As for the characters, I felt for Clara in her struggle to be recognized for her invention of the leaded glass lampshades that made Tiffany Studios a household name even today and her attempts to quell the resentment against and disdain for women working in a male-dominated field (let alone in the 1890’s in general when women were expected to cook and clean with a child on their hip at home). There is an aspect to the book that echoes struggles today for women to balance their careers with family, lovers, and friends. Because Tiffany forbids his female employees to marry, Clara becomes torn between her identity as an invaluable employee and artist at Tiffany Studios and her identity as a woman with love and need for acceptance in her heart. The main theme of the book was this tension between Clara’s work and her significant others. It was a time when women could not even entertain “having it all,” and Clara is truly married to her job.

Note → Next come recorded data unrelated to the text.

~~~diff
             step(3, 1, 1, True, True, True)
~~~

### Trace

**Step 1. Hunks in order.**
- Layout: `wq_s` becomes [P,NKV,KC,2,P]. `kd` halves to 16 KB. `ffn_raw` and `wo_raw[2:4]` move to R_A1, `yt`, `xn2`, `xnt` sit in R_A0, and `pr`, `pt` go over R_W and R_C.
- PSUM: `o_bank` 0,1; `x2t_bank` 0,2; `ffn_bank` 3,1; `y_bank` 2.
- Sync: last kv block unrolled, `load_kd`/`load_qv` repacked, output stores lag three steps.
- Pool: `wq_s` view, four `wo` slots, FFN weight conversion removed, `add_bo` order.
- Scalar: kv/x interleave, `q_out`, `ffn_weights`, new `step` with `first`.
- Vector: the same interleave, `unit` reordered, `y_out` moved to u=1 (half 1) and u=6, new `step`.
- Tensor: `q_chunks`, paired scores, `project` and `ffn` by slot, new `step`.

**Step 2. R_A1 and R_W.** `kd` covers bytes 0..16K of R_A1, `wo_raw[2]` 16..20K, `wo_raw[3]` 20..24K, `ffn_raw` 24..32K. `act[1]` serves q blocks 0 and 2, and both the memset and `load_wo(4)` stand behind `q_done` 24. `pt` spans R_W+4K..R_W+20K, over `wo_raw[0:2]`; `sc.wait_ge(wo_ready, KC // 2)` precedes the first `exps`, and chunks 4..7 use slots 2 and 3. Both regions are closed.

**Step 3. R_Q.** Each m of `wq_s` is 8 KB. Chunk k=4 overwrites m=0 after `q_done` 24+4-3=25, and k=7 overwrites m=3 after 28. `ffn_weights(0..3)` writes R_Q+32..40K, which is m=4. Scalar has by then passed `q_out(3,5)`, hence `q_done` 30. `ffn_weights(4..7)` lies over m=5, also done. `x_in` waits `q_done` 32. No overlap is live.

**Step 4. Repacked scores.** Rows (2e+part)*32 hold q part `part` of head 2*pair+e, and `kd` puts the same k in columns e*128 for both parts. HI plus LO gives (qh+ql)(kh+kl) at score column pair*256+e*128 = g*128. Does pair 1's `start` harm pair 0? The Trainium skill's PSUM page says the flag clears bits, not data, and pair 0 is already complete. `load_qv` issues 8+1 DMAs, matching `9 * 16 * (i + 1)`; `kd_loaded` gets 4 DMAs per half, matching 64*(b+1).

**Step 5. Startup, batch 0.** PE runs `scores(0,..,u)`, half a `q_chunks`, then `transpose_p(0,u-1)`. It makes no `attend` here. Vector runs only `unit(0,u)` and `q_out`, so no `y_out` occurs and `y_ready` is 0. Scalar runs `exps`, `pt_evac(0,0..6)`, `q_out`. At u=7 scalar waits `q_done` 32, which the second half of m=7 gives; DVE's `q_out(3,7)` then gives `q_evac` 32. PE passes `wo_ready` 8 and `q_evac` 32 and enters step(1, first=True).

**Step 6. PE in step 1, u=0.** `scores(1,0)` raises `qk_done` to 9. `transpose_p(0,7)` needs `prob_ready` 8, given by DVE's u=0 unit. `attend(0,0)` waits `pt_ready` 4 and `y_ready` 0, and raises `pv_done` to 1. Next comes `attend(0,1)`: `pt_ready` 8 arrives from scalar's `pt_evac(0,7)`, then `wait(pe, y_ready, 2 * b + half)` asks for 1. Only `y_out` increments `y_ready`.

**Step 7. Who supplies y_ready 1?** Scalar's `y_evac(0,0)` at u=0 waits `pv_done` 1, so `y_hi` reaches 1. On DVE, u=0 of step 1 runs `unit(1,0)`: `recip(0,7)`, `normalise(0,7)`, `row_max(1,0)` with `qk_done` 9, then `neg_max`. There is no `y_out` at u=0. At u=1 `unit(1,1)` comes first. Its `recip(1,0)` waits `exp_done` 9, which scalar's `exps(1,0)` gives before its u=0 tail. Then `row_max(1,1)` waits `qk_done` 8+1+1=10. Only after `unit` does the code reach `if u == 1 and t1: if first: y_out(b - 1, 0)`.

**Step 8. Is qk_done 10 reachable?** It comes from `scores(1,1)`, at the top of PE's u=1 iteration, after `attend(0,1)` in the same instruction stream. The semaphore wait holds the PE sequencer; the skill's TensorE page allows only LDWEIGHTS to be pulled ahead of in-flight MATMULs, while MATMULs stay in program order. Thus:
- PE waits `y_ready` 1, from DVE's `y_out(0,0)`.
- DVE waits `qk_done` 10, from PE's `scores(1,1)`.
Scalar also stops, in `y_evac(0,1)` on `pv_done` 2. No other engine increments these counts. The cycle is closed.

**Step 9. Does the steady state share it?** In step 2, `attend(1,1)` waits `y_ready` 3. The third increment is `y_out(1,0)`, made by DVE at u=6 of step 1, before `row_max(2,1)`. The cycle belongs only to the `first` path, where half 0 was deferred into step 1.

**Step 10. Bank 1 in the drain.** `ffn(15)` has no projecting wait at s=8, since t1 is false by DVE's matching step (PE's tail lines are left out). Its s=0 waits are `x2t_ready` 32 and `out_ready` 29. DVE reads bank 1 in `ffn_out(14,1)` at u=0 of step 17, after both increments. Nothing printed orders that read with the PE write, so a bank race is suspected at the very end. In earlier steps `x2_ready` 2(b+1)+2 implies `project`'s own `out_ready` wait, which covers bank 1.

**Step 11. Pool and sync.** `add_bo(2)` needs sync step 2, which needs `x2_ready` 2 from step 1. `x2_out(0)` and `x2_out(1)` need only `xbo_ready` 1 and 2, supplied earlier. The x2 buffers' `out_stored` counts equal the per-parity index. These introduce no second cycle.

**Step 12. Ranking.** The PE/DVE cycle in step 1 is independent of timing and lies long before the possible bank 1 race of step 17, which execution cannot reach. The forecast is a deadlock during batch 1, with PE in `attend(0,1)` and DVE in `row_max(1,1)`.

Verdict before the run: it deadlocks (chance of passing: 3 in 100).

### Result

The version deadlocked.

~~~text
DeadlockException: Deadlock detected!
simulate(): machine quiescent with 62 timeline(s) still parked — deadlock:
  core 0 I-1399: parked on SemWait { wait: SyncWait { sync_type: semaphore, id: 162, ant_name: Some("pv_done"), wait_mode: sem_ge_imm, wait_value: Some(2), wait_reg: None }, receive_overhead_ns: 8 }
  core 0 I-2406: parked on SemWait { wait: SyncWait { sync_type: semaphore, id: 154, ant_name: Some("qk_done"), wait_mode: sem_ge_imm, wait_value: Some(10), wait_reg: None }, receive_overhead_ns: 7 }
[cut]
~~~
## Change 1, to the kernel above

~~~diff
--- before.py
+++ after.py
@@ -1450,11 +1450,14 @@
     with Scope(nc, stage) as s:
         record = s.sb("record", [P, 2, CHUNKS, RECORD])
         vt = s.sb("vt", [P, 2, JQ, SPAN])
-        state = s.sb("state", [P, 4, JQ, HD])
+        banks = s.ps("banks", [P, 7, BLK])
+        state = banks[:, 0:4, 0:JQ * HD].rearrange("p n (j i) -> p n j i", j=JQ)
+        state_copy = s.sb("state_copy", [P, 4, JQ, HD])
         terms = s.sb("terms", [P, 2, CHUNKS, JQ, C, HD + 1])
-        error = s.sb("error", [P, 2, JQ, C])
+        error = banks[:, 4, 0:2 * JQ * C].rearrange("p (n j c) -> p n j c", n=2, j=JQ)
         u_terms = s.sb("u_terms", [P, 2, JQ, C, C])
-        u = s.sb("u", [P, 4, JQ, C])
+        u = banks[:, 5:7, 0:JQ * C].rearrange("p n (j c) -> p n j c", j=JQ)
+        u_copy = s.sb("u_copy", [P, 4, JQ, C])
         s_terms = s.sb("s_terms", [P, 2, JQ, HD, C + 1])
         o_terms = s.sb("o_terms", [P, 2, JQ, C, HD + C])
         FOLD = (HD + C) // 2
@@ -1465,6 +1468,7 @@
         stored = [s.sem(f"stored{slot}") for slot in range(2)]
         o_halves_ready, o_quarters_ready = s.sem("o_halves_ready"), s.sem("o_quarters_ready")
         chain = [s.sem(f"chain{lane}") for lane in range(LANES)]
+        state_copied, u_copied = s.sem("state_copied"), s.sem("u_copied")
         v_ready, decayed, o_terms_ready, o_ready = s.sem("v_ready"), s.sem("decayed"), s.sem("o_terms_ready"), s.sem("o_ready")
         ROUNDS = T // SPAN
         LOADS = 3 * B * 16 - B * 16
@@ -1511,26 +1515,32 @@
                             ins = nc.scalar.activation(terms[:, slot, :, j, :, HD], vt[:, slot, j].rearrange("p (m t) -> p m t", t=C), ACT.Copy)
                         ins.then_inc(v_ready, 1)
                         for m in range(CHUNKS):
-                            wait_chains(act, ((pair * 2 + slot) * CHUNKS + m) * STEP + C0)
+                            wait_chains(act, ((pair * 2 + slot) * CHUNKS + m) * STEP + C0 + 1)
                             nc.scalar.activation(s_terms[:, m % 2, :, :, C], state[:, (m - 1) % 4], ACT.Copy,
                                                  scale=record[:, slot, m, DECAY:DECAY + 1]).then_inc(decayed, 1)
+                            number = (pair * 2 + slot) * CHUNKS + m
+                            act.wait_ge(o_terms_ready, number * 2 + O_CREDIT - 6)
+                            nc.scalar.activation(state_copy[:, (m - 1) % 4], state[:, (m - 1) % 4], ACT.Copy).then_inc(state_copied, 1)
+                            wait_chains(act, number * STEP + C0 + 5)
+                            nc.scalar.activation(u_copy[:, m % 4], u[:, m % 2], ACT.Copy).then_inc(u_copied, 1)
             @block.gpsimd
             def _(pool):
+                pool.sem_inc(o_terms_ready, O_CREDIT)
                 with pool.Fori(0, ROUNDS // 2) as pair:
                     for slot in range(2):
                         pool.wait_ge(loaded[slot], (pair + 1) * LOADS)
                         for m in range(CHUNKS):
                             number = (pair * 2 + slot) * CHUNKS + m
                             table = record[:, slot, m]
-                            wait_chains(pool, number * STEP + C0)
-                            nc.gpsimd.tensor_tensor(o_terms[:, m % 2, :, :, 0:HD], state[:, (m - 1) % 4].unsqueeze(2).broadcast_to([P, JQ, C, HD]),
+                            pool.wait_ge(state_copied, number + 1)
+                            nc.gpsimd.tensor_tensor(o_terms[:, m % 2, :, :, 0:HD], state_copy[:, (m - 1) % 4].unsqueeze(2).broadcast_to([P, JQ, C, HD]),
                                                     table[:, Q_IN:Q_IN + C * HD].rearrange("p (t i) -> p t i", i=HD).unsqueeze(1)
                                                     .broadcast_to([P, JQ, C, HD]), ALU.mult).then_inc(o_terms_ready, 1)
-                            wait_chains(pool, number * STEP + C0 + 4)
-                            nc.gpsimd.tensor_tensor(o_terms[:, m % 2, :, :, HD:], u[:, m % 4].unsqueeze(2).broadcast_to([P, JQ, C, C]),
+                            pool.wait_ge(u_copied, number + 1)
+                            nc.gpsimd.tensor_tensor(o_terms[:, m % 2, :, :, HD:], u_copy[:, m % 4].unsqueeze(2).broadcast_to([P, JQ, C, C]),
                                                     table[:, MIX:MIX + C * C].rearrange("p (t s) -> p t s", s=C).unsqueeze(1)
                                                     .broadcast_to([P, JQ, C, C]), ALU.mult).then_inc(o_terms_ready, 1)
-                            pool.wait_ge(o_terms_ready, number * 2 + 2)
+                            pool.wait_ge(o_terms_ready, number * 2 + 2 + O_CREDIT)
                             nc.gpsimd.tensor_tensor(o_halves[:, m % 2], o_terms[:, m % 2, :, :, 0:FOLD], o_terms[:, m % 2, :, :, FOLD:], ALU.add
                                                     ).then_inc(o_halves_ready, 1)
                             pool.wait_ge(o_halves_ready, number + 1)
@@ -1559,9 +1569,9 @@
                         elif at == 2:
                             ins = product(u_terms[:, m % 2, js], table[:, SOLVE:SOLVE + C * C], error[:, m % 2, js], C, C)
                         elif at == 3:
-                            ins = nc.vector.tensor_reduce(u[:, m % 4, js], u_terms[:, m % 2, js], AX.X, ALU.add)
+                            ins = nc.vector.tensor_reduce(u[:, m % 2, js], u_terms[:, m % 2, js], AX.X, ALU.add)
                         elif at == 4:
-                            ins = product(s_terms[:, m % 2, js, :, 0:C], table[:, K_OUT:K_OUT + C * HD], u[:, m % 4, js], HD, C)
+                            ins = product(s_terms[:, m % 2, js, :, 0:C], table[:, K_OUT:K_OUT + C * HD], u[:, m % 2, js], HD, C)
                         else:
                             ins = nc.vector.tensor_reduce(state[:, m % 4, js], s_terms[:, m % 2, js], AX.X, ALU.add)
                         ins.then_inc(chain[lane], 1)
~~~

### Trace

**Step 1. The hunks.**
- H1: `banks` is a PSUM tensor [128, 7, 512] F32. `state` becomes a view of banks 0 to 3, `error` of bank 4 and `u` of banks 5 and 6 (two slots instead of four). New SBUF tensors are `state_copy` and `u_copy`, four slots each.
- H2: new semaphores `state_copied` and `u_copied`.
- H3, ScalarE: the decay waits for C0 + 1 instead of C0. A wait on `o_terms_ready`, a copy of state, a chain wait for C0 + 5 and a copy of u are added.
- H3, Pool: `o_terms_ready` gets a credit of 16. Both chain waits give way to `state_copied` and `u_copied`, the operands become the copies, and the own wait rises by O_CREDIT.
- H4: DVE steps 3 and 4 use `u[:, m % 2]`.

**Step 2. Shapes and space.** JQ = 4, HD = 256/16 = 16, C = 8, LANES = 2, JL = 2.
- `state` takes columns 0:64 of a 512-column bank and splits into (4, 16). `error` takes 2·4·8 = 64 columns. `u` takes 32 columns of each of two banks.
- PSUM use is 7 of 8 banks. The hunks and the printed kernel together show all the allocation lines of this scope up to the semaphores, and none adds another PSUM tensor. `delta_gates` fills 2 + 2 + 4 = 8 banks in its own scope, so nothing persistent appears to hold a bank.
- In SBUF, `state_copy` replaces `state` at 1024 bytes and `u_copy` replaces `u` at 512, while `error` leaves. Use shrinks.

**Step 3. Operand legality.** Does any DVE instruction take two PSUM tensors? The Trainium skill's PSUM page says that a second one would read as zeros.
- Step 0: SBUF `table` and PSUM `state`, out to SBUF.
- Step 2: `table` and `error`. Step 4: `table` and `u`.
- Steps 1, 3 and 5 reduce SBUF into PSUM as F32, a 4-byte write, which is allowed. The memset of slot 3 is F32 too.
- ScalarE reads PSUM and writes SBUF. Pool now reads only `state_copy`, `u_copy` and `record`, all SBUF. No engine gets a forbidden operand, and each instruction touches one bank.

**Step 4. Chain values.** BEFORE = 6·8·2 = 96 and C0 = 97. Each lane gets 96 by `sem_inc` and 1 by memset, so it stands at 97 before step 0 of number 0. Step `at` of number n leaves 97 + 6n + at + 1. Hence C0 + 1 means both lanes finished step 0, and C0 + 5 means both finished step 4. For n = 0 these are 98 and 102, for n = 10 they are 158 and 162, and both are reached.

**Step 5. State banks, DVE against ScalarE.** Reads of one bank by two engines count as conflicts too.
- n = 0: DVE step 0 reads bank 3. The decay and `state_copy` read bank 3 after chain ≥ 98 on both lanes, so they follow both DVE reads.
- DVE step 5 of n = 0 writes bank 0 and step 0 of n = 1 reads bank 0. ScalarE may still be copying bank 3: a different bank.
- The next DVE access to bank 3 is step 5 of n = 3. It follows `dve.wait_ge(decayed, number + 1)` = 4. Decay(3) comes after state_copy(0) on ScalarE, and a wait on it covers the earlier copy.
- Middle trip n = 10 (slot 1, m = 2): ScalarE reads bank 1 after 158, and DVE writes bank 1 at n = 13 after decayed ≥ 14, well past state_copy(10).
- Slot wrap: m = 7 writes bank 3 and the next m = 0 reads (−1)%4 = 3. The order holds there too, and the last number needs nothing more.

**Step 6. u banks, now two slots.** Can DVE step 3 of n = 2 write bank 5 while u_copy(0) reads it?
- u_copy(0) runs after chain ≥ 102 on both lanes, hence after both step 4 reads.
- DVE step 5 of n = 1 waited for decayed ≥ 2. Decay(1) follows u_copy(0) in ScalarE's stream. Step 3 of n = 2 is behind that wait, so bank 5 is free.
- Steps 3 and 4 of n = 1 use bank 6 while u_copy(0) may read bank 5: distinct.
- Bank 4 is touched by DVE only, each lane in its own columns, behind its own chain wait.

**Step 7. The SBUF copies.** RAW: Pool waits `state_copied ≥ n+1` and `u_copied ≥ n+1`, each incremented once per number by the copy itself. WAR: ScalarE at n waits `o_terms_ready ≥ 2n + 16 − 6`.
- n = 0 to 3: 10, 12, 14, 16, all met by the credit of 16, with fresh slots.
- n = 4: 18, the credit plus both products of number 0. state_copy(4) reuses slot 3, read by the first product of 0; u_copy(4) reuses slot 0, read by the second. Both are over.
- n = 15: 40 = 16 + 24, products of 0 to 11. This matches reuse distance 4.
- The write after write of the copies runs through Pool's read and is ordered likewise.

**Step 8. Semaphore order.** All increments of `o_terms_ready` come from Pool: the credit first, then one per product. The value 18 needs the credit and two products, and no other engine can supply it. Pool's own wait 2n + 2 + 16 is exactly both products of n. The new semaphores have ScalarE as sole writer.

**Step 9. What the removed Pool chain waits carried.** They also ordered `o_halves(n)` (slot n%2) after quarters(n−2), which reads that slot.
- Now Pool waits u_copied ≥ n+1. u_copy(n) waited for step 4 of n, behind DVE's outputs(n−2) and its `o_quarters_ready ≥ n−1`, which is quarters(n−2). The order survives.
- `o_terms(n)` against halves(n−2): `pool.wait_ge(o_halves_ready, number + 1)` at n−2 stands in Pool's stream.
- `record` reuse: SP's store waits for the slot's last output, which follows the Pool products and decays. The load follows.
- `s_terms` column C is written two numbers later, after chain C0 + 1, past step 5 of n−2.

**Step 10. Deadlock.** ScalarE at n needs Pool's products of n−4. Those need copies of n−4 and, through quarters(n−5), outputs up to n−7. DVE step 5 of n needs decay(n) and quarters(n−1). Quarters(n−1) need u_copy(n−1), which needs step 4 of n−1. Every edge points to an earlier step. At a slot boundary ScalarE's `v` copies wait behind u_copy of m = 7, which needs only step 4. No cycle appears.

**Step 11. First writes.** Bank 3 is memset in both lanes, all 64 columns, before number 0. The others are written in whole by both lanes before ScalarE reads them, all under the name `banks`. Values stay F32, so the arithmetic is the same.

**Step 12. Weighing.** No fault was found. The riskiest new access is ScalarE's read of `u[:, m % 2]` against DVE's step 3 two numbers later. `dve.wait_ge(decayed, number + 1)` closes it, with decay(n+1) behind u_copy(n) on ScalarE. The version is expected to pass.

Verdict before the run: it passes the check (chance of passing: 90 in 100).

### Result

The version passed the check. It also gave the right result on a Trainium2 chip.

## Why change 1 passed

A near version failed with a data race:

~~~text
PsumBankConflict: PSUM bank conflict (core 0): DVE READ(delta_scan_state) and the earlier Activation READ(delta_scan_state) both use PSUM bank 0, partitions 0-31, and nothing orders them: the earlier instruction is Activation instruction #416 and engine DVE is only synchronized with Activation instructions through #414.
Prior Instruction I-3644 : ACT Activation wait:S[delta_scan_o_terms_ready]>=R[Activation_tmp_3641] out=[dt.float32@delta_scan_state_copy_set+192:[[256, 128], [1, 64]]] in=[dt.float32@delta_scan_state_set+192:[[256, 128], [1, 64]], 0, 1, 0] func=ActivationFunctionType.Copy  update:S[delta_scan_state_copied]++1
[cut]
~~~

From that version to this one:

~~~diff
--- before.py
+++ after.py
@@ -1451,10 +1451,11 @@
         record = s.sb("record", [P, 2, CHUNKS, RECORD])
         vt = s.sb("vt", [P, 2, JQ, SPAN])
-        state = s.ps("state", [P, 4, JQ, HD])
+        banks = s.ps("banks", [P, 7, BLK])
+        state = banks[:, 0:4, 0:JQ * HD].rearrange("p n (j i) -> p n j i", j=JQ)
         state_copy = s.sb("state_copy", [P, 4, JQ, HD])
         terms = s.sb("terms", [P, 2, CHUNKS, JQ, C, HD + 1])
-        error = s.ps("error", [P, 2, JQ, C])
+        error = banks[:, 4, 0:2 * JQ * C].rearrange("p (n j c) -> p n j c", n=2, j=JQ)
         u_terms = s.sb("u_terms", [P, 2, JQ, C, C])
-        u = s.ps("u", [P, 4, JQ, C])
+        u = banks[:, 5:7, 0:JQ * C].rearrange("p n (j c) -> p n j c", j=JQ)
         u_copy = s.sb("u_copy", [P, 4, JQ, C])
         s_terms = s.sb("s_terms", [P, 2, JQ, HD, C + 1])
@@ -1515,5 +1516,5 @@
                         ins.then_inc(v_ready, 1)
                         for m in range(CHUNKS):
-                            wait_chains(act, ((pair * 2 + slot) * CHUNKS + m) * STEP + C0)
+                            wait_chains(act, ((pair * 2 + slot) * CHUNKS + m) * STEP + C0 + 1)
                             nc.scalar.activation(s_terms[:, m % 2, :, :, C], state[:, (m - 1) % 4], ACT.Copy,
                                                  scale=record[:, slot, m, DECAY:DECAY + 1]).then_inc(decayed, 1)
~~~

The relationship between Clara and Louis Comfort Tiffany was another central entity in the book that was interesting to observe. Both figures are creative personalities who believe in beauty above all, art for art’s sake, and in limitlessness in designing their art. Clara and Tiffany play off of each other, inspiring one another in their professional relationship, but their mutual passion oftentimes blurs their artistic affection for each other into something else that I was hard-pressed to define. Whether it was a paternal approval that Clara was looking for, a lover’s admiration and attention, or a friend’s support and camaraderie, I am not sure. I think it was a little bit of each, which is what made the dynamics of their scenes together so fascinating and made me wish that there were more of those scenes. Clara and Tiffany are truly artistic lovers, and some of Clara’s need for recognition and praise manifests itself in a romantic-type desire that is born of the sentiment and ardor she imbues in her creations. At the same time, Clara is frustrated with Tiffany for refusing to single out her ingenuity and authorship that win the Studio fame and is enamored with his kindred spirit. She says:

I wanted to scream or tear something to show that I felt ripped in two. Despite the truth of our character assassination, I adored him. He and I had a bridge that no one else travelled that made us artistic lovers, passionate without a touch of the flesh. He made me thrive, and valuing that, I could do nothing that would endanger it.

Later, in a moment of yearning for recognition of her talent and labors, Clara asks:

Don’t you see my adoration for you? Don’t you recognize the longing heart within the glass I’ve touched? I ached to ask him these things, but I didn’t dare. I didn’t want him to think I wanted romance. What I wanted would have to be a finer union than any romance I’d ever known.”

Clara sees that her relationship with Tiffany is something beyond the banality of carnal pleasures, something of the psyche, something intangible and precious that enables her to interpret and refine nature in manmade glass, bringing stylized, aesthetic ideas of God’s creations into fruition.

The book straddles being about Clara’s relationship with Tiffany and his company and being about her conflict of building a life outside of her job. I think maybe here is where Vreeland may have lost a bit of her luster. She tries to portray both facets of Clara’s life, without doing full justice to either. If maybe the book were longer, containing more details of either of both of the relationships, maybe the comprehensive look at Clara’s life would have worked, but at times I think Vreeland sacrificed depth in Clara’s personal relationship for the relationship of Clara and her career.

Overall, I have to say that I enjoyed the book, although I wouldn’t read it again. Any art lover will enjoy the vivid descriptions of objects that can be seen in museums like the MFA, Boston or The Charles Hosmer Morse Museum of American Art. For people with a low tolerance for atmospheric descriptions of detail over action, this might not be the book for you.